“Puxa, então você tem um rosto?!”. A mesma blague usei quando conheci Fausto Nilo e Sérgio Natureza, em diferentes ocasiões. Eu fazia piada óbvia com o fato de os letristas de canções serem famosos porém anônimos, já que não sobem ao palco nem mostram a cara nas capas de discos. E olha que já foram até mais famosos, pois houve um tempo em que as rádios faziam questão de dizer o nome da música, do intérprete e dos autores – melodista e letrista, quando era parceria -, luxo que foi dizimado nos nossos tempos apressados, para darem lugar a cada vez mais anunciantes.

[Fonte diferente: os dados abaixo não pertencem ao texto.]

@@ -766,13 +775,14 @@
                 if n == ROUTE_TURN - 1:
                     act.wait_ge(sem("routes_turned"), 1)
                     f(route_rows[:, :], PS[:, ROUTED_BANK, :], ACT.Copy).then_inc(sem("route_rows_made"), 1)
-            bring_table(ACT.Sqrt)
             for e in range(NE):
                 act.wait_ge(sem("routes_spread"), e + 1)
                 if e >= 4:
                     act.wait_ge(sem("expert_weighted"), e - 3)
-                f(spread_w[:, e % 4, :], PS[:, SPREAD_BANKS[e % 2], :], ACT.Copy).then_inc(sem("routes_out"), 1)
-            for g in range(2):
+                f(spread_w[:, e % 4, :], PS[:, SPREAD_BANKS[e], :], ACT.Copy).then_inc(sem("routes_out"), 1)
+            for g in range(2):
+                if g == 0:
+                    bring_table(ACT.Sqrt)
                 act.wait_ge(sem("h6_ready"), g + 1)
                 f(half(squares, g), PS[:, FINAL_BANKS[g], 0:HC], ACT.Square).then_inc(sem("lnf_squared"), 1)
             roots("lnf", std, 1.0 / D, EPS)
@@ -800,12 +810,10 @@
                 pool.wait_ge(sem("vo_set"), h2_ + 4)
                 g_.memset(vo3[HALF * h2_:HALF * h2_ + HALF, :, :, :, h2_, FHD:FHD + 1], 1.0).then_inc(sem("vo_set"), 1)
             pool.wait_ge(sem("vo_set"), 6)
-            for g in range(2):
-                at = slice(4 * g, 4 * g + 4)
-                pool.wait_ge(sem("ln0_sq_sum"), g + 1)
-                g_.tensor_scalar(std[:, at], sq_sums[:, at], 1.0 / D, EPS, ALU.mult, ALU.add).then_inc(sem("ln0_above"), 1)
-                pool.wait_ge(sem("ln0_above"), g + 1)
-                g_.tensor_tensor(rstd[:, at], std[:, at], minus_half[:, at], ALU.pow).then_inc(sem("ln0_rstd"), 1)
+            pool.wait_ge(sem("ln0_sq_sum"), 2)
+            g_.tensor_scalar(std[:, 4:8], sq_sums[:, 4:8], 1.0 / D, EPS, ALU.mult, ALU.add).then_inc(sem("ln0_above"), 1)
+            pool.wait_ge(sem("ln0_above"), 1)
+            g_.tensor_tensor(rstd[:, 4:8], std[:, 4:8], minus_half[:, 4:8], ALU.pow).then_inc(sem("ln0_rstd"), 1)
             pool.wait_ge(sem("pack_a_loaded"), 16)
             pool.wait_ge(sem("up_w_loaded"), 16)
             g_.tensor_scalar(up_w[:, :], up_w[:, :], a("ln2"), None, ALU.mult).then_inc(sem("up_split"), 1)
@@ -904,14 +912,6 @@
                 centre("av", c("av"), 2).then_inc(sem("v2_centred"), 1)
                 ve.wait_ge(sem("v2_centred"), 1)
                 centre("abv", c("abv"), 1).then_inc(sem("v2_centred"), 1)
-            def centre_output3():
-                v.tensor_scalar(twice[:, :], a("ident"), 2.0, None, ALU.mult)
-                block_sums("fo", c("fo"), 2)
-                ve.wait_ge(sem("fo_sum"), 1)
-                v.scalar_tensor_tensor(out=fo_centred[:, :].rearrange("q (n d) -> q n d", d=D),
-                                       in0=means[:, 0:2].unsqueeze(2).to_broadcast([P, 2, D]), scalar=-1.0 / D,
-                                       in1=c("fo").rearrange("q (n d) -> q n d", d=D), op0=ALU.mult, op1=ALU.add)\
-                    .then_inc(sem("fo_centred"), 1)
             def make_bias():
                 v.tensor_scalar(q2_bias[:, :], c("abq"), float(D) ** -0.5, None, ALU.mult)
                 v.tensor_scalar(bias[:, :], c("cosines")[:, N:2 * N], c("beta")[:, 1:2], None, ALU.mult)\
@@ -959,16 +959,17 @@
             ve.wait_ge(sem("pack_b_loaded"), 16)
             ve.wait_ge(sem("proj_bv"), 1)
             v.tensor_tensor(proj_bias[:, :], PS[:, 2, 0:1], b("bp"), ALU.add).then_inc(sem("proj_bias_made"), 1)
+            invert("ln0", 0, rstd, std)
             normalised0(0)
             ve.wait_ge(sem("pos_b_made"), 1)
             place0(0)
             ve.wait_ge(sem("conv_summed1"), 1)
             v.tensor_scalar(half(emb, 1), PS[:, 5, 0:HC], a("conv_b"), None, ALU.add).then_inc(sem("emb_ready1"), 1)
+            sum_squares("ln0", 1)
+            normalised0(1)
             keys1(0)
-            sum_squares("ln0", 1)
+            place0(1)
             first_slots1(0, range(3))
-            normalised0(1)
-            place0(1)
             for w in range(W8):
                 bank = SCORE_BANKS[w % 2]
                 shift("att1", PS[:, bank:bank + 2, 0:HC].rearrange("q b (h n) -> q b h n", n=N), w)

Mas vamos aos fatos, ou melhor, às letras. Há uma legião de grandes poetas devotados à canção. Uma lista que pode abranger desde Humberto Teixeira e Zé Dantas até Orestes Barbosa, Paulo Sergio Valle, Paulo César Pinheiro, Abel Silva, Fernando Brandt e Aldir Blanc. Alguns dos quais nunca lançou livro, ou nem talvez sequer tenha escrito um poema com ambições “literárias”. Poetas da canção, única e exclusivamente.

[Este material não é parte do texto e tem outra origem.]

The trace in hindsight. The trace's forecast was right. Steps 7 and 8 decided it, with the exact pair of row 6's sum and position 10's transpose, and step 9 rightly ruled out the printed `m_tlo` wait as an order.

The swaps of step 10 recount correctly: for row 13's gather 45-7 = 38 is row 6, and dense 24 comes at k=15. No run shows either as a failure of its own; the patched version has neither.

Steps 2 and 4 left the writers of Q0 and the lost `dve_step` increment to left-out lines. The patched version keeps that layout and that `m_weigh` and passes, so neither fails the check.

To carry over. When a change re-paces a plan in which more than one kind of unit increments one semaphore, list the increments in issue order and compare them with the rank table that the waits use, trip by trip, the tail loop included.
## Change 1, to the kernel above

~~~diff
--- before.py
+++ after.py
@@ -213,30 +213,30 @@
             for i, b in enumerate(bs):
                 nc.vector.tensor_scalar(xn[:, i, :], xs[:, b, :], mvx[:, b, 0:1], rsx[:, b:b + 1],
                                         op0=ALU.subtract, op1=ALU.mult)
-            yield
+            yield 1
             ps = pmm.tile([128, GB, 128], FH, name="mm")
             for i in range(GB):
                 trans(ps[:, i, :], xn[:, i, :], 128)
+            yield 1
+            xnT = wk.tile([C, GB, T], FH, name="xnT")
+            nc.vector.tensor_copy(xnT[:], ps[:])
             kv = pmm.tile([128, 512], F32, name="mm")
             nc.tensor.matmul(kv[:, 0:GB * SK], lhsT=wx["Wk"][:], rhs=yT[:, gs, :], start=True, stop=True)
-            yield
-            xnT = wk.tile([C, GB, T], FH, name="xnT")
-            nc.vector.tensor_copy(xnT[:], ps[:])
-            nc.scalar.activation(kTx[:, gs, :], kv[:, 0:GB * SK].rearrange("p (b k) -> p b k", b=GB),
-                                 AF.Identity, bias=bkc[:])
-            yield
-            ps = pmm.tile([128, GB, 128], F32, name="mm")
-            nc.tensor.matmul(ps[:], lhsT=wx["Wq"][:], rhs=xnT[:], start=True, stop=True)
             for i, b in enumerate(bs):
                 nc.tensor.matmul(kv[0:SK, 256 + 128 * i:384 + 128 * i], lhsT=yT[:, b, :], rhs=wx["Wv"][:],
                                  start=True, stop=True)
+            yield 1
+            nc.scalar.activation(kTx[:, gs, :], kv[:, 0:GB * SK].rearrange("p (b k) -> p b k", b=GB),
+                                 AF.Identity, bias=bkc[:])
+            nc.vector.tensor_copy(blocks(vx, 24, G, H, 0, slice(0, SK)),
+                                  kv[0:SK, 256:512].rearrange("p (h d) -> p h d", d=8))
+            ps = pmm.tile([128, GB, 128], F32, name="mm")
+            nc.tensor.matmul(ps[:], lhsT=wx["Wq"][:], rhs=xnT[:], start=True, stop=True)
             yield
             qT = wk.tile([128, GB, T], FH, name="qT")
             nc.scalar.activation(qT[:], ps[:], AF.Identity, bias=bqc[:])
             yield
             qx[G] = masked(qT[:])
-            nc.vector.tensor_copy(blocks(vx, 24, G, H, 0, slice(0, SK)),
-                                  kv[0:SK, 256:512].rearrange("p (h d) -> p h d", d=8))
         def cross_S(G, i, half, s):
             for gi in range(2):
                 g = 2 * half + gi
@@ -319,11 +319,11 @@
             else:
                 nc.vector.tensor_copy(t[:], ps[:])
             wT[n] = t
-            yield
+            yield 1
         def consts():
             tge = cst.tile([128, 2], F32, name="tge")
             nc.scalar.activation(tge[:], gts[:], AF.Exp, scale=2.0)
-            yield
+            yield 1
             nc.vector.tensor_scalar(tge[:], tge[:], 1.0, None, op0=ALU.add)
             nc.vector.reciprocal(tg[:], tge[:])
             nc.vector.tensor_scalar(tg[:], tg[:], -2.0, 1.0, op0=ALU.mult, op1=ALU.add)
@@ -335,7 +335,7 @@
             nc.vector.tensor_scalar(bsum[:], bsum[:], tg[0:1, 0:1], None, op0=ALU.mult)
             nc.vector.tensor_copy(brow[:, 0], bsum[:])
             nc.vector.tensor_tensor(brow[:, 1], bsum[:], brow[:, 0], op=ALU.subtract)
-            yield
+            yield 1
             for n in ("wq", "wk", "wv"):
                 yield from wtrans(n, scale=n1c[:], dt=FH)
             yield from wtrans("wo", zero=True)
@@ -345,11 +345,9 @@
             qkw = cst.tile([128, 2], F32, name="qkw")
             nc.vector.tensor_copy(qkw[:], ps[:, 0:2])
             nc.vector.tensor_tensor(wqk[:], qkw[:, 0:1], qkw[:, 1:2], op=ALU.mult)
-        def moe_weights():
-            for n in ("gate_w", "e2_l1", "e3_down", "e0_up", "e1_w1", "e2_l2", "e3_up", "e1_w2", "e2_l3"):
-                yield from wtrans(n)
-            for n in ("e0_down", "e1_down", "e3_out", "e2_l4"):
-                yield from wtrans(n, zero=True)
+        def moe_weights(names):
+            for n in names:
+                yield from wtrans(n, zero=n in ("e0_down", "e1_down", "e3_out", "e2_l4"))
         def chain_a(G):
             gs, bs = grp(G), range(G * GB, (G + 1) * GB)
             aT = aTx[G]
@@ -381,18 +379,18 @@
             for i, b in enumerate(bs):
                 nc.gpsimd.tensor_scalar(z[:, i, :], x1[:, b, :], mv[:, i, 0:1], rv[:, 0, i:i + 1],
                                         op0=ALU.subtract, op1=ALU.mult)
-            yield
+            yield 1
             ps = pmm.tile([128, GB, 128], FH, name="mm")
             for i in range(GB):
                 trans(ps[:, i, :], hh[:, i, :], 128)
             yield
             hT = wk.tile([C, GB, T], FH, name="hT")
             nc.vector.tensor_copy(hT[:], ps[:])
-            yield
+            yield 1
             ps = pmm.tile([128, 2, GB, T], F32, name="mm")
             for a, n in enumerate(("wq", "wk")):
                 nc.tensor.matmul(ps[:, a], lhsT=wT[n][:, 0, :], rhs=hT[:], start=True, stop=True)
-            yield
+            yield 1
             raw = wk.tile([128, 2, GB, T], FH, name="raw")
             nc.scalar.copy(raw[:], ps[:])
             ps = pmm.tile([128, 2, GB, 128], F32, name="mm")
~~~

Há um conversê recorrente de que Vinícius teria sido o grande responsável por “elevar” o nível das letras de canções, ou pelo menos de chamar a atenção da alta cultura para as letras de canções. Nem de todo verdade nem de todo mentira. Marcus Vinícius de Moraes, homem culto que era e diplomata bem relacionado, de fato fez uma ponte inaugural e essencial entre o beco escuro, boêmio e (ainda) malvisto da música popular e o círculo intelectual elegante dos homens de letras. Mas antes dele, outros bardos muito bem reputados, como Manuel Bandeira – que fez canções com Heitor Villa-Lobos e Jaime Ovalle (e com este último compôs nada menos que a obra-prima “Azulão”) – e Mário de Andrade, escritor, poeta, músico e pesquisador, que se aventurara muitos anos antes em suas missões de redescobrimento do Brasil cultural, tendo feito recolhas musicais fantásticas, como a bela moda “Viola Quebrada” (há rumores de que Mário a teria composto parodiando trechos melódicos de várias outras modas e criado nova letra para a colagem de melodias, fato que, se comprovado, faria dele um compositor à vera, ainda que paródico), já haviam chafurdado na lama lírica do cancioneiro popular.
Lendas à parte, fato é que a música brasileira é pródiga em poesia, talvez mais que qualquer outra – ok, os americanos têm Ira Gershwin, Cole Porter, Bob Dylan e Lou Reed; os franceses têm Serge Gainsbourg; os cubanos têm Pablo Milanés e Silvio Rodríguez; os portugueses têm Sergio Godinho e Fausto Bordalo e os sulamericanos têm Felix Luna e Victor Jara, mas nada que se compare à grande plêiade musical brazuca, fabulosa e inesgotável.